Earl Granville, who had just become Secretary of State for Foreign and Commonwealth Affairs, responded on behalf of the Colonies Secretary. He said that the matter was never going to be completed without the consent of Parliament. However, he said that "you will find it excessively difficult to show what advantage is gained by this country by retaining possession of this settlement." He said that as there was no slave trade and no suppression of the slave trade anymore, there was little value in maintaining the Gambia. He also said there was no military value to the Gambia, "unless our seamen were seized with an unusual whim to run away and hide themselves from the rest of the world." The Earl continued that in fact, trade had "steadily fallen off" and "the revenue with it". He said that Colonial Office officials tended to have difficulty adapting to conditions in the Gambia, and also that the handwriting on the petition the Duke referenced was seemingly by the same person.

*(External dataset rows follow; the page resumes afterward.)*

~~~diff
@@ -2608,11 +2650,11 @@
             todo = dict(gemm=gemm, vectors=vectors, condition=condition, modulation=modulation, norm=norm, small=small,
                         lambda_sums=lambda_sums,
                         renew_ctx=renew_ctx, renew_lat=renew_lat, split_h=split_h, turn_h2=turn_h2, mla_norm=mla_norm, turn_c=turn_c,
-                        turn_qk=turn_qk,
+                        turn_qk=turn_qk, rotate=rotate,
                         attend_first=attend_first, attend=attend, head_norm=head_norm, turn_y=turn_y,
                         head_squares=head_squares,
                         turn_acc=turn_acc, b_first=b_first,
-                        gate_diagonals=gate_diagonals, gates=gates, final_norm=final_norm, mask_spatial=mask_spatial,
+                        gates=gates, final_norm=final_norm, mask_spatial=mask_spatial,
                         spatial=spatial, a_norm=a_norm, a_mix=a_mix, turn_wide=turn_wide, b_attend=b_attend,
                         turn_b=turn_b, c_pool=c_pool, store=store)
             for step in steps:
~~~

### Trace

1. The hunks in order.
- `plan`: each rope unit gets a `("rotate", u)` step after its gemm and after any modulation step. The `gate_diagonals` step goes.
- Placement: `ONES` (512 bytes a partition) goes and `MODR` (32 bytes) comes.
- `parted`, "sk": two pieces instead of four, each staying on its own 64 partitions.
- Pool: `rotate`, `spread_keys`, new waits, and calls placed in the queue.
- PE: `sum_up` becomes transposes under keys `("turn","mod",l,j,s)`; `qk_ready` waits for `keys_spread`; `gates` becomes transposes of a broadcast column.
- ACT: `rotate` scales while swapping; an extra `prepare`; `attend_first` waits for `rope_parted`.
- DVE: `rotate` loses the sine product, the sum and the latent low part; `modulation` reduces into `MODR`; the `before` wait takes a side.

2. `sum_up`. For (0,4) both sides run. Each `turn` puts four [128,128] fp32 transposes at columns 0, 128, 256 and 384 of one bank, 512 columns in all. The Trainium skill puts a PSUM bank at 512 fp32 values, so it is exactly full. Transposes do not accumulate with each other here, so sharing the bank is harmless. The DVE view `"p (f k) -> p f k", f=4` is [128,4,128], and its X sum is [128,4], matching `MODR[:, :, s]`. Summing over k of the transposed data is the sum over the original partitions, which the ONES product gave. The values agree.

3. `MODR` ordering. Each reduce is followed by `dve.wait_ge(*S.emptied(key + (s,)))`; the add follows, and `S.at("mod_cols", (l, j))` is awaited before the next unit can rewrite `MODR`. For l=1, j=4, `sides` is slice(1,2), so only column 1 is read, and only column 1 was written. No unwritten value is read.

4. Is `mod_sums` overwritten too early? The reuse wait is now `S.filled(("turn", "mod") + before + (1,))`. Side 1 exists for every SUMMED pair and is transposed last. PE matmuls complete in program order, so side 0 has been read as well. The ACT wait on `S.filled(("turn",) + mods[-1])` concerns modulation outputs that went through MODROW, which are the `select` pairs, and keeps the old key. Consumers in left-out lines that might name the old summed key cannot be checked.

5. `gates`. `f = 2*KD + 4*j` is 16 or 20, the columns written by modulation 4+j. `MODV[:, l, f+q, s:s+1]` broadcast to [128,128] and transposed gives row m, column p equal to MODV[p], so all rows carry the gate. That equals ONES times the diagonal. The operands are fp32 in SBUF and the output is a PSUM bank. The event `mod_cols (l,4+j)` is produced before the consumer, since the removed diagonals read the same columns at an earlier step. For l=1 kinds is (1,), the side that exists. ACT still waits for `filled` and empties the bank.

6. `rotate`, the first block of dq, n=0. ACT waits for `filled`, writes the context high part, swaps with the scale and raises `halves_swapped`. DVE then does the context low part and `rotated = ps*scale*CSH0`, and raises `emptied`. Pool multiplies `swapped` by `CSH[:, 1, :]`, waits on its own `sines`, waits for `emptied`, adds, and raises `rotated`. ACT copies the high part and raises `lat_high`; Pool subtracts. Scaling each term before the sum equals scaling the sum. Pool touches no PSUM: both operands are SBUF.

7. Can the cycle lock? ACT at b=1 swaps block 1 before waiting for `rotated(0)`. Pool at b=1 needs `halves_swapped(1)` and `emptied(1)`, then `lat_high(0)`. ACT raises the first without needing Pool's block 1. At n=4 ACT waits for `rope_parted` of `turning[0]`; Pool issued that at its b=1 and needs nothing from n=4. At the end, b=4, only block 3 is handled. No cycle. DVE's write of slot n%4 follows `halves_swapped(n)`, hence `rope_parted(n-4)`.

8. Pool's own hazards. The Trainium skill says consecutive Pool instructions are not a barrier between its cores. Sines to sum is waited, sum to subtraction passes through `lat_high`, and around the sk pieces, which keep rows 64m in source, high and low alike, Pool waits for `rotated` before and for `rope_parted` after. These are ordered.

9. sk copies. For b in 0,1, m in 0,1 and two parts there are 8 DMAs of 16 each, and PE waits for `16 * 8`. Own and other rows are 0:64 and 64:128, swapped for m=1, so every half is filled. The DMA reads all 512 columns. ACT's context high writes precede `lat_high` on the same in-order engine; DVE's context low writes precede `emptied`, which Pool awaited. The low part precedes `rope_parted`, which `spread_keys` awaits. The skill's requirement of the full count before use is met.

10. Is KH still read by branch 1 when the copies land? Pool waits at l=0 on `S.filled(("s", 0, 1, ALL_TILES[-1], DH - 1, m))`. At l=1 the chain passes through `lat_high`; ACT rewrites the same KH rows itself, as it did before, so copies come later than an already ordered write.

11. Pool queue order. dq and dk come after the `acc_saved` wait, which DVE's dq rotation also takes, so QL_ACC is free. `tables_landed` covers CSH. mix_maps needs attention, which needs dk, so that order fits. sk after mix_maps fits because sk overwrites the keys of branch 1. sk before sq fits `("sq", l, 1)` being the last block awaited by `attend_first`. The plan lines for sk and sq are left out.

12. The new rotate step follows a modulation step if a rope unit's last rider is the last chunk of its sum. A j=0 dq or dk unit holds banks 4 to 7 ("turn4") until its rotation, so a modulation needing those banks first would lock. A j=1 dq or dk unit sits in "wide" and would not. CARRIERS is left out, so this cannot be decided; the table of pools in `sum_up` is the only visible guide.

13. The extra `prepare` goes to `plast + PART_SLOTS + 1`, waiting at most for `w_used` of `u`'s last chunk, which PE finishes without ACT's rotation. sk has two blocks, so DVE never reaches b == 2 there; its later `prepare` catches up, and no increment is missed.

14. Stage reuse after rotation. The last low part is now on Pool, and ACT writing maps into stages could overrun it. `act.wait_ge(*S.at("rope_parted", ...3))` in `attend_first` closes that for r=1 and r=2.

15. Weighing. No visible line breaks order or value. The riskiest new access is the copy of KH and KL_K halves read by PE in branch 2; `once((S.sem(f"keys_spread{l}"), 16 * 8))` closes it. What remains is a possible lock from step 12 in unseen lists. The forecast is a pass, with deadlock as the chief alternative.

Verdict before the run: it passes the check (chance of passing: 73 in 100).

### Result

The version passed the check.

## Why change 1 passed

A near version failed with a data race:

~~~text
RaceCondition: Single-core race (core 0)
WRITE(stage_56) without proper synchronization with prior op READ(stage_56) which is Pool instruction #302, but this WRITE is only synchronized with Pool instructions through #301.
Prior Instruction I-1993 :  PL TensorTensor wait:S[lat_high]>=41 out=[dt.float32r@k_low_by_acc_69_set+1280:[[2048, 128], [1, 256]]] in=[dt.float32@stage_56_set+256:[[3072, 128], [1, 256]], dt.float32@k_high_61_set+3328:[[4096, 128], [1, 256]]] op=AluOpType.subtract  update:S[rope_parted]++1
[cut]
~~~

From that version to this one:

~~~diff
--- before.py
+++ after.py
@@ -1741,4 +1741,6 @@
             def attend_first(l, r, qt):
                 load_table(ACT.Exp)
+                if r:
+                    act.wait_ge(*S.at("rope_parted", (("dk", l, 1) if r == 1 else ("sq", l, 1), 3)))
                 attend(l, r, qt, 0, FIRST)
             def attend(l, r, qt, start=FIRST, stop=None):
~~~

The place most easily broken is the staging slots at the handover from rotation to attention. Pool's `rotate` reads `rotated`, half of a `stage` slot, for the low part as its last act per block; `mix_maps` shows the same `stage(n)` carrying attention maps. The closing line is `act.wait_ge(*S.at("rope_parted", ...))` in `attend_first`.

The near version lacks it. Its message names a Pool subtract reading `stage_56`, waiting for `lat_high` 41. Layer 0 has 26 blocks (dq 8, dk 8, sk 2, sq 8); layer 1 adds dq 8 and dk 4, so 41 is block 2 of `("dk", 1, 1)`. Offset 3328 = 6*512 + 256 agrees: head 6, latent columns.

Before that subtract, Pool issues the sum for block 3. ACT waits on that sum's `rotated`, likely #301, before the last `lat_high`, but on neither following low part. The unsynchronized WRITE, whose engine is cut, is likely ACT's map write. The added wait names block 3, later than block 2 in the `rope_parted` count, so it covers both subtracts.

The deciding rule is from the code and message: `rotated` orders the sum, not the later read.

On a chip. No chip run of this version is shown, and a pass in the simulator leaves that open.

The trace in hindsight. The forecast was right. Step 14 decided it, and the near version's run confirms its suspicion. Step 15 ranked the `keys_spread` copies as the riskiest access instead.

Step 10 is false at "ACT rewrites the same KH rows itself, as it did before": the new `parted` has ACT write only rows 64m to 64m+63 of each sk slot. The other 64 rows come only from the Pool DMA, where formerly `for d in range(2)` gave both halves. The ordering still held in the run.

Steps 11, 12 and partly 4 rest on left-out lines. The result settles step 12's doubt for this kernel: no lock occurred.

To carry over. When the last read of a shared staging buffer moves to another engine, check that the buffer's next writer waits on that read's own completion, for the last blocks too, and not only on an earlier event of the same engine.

He concluded that "While the Colony would be of great advantage to the French in connection with their flourishing Colony of Senegal, I think it is no exaggeration to say that Gambia is to our country an absolute burden without any redeeming characteristics."

== Second proposal, 1874–76 ==
In April 1874, the French government again proposed that the Gambia should be exchanged. This time, they proposed that it would be done in return for the Ivory Coast and the Mellacourie region. Once the news broke in mid-1875, there was further opposition in Bathurst. Liberated African political leaders formed the Gambia Native Association to coordinate their proposals. Likewise, the British merchants formed the Gambia Committee, which also condemned cession. Negotiations were again delayed again, and in March 1876, when it appeared that he may have misled Parliament, the Earl of Carnarvon broke off negotiations.

In 1876, the South Australian Register concluded with the following in an article on the possible Gambian cession: "At this moment, every portion of England's vast Colonial Empire is thoroughly loyal, but it is not too much to say that very different sentiments will arise if the British Government once give their assent to the principle that to suit the fancy of statesmen any portion of the colonies may be given away to or exchange with a foreign power, not only without the consent, but contrary to the wish of the people whose allegiance is made a matter of barter."

== Collapse of the 1870s proposals ==
The idea of exchange remained a political possibility in the 1880s, but no firm proposals were put forward by either government. Concurrent with many of these events, Otto von Bismarck set about unifying the German states. During this process, he provoked the French into the Franco-Prussian War. Following the war, the French did not revisit the subject of Gambian cession, and the British authorities "apparently thought better of pursuing the matter."

== Proposal raised again, 1890s ==
There was the possibility of cession again in the 1890s as the government proposed that a West African colony, likely the Gambia, would be ceded to the French in return for them giving up their fishing rights on the Newfoundland coast. According to The New York Times, the dispute over Newfoundland fishing rights had been going on since the Treaty of Utrecht in 1713. In 1891, The Spectator noted that "British Gambia is of little use to England except as a means of inflicting injury on France, it would be not unreasonable on our part to exchange it as suggested."